Removing the $5 prescription charge for people in areas of high socioeconomic deprivation reduces the number of hospital admissions and the length of stays, a new study shows.
Researchers, led by Professor Pauline Norris of the University of Otago’s , are recommending the charges be dropped for people with high health needs and low incomes or be scrapped entirely.

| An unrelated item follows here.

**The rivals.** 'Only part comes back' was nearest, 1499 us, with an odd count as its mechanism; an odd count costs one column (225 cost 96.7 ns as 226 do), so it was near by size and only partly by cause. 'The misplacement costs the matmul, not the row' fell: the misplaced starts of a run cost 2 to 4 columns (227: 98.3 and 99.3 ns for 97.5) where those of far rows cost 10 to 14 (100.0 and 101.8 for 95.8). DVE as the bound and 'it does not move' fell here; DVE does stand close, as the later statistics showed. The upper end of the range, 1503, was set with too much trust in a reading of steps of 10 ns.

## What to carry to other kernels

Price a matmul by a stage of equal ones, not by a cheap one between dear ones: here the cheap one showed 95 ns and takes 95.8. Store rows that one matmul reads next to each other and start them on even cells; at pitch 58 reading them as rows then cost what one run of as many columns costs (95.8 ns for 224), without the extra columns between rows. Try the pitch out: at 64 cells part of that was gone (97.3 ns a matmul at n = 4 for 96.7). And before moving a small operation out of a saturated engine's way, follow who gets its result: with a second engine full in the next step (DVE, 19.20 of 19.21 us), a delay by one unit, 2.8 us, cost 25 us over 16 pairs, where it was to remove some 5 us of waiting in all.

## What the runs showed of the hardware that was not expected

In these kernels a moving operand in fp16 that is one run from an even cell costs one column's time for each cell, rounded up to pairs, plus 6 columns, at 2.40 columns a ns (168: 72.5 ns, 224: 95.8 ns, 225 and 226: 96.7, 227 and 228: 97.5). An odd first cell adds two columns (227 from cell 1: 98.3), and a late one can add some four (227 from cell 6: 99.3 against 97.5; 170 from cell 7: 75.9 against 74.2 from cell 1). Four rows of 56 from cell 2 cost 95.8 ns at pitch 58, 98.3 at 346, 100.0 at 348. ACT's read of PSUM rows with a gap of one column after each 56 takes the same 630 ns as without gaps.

Professor Norris says the charge prevents some people from getting their medication, which can lead to them going to hospital.
Professor Pauline Norris
“Some people have such low incomes and high health costs, that the $5 charge per medicine is an insurmountable barrier,” Professor Norris says.
“They go without their medicines, and as a result their health problems get worse, so they need hospital care. This is bad for them, their whānau, and the health system.”
More than 1000 people from economically deprived areas of Aotearoa, and who have physical and mental health problems which require medication took part in the year-long study.
They were randomly assigned to one of two groups – control or intervention.
People in the control group were required to pay the $5 fee as normal, while those in the intervention group did not. Instead, pharmacies billed the study authors.
Results of the study, published in the international journal BMC Health Services Research, reveals for every 100 people who received free prescriptions, 33 were admitted to hospital and stayed for 208 days.
For every 100 people who still had to pay the $5 charge, 41 were admitted to hospital and stayed for 326 days.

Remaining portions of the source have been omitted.